My T3 instance has very high latency under load but normal CPU utilization — what’s happening?

This is a CPU credit exhaustion scenario. Even when CloudWatch shows a low CPUUtilization percentage, the instance may be throttled if its credit balance is depleted. Check the CPUCreditBalance metric specifically. If it’s near zero, switch to Unlimited mode or right-size to a fixed-performance instance type like M5 or C5.

Can CloudFront reduce EC2 latency for API responses?
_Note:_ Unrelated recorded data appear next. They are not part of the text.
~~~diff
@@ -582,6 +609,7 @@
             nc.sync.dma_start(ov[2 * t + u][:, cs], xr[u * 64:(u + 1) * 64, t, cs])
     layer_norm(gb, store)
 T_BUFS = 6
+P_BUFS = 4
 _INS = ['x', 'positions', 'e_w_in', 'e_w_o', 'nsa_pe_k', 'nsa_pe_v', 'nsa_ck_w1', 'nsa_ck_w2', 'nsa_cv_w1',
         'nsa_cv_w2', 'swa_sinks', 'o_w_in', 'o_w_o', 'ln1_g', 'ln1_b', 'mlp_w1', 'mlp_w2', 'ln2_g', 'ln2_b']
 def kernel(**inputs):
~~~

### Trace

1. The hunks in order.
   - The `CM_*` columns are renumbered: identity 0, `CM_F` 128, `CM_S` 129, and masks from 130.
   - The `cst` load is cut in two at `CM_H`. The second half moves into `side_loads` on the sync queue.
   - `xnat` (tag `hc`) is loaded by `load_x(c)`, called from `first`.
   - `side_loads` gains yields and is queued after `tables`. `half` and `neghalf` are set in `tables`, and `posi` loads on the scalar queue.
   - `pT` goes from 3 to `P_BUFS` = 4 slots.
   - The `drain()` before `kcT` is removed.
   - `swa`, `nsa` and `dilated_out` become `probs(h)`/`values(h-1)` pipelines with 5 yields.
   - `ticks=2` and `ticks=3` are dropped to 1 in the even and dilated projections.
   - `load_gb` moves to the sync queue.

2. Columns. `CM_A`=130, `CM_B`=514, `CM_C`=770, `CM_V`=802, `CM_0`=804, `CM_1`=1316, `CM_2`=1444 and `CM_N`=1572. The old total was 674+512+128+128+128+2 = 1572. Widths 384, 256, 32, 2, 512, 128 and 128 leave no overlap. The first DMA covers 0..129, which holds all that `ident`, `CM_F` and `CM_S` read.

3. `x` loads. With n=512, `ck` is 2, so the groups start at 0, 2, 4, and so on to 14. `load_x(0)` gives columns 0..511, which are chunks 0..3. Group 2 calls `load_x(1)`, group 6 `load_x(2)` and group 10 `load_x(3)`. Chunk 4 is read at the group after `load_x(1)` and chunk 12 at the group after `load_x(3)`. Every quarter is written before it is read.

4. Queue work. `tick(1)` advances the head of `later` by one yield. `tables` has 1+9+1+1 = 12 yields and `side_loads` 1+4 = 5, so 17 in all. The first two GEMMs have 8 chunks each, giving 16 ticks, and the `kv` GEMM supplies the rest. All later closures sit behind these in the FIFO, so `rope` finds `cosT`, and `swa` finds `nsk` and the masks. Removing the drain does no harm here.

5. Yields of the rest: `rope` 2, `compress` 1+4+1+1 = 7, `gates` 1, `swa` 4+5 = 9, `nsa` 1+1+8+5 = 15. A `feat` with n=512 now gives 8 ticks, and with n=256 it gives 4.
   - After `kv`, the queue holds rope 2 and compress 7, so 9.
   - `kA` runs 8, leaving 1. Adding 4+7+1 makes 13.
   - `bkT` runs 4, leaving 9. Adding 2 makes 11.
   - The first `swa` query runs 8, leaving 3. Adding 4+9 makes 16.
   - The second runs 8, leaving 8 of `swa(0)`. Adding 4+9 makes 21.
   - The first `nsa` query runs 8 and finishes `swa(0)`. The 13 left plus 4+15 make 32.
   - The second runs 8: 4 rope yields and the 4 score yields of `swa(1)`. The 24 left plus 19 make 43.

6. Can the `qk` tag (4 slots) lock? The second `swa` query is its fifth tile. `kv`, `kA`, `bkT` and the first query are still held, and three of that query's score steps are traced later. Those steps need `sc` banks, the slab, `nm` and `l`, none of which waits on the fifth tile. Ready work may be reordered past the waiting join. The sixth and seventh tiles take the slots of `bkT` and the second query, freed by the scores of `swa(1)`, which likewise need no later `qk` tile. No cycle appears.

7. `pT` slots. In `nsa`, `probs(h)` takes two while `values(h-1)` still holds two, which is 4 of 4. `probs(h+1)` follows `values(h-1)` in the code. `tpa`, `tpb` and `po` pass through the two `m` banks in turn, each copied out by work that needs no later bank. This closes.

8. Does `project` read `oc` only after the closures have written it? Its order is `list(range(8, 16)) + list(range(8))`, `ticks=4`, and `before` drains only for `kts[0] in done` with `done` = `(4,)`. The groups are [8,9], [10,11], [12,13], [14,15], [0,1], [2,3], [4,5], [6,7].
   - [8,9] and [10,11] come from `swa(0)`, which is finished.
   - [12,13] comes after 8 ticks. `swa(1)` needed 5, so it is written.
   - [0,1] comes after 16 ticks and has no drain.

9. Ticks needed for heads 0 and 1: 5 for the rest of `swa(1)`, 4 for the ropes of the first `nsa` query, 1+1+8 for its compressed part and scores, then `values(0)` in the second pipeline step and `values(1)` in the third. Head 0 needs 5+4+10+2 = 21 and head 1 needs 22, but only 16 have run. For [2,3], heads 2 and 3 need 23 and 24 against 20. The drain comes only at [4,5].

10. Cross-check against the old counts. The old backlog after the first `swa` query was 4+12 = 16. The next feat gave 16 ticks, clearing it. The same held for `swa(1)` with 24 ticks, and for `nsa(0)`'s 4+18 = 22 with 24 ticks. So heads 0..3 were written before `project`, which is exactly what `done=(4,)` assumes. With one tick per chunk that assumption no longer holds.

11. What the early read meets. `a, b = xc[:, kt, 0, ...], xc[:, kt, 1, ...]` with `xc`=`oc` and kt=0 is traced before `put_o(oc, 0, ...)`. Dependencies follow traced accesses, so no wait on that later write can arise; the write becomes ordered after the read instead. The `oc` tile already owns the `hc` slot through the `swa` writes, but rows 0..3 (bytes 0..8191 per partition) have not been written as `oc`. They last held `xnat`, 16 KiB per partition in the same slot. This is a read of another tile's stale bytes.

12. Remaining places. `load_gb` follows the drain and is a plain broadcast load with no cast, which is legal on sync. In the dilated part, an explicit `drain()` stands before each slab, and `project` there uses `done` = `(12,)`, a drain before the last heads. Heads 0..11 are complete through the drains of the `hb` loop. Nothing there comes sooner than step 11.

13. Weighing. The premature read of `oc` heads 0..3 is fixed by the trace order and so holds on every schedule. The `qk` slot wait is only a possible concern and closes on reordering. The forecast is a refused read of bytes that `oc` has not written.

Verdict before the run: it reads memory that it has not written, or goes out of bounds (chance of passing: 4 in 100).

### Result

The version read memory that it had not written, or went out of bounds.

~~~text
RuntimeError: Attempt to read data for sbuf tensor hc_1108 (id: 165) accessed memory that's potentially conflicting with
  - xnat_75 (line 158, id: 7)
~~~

CloudFront caches static content and can accelerate some dynamic content, but it’s not a substitute for placing your EC2 instance in the right region. For dynamic, non-cacheable API responses, AWS Global Accelerator is the better tool — it routes requests over AWS’s private backbone rather than the public internet.

How long does it take to see improvement after enabling ENA or changing EBS volume type?

ENA changes take effect immediately after the instance restarts. EBS volume type and IOPS modifications are live and don’t require a reboot — changes typically apply within minutes. If you migrated from gp2 to gp3 with increased IOPS, you’ll see the improvement almost immediately in your CloudWatch metrics.

Do I need to stop my instance to change the EBS volume type or IOPS?

No. EBS volume modifications (including volume type, IOPS, and throughput) can be applied while the instance is running, with no downtime. The change may take a few minutes to complete. Go to EC2 → Volumes → select your volume → Modify Volume.

Editor’s Opinion

honestly ec2 latency troubleshooting is one of those things that looks overwhelming at first but once you know the layers it becomes quite methodical. for me the biggest surprise was how often it turns out to be ebs iops rather than cpu or network – i think because its the least visible thing. the cloudwatch alarms tip is one i wish i’d set up earlier, would have saved me a lot of “why is everything slow” moments. if ur on a t3 instance check your cpu credit balance first, seriously, its almost always that.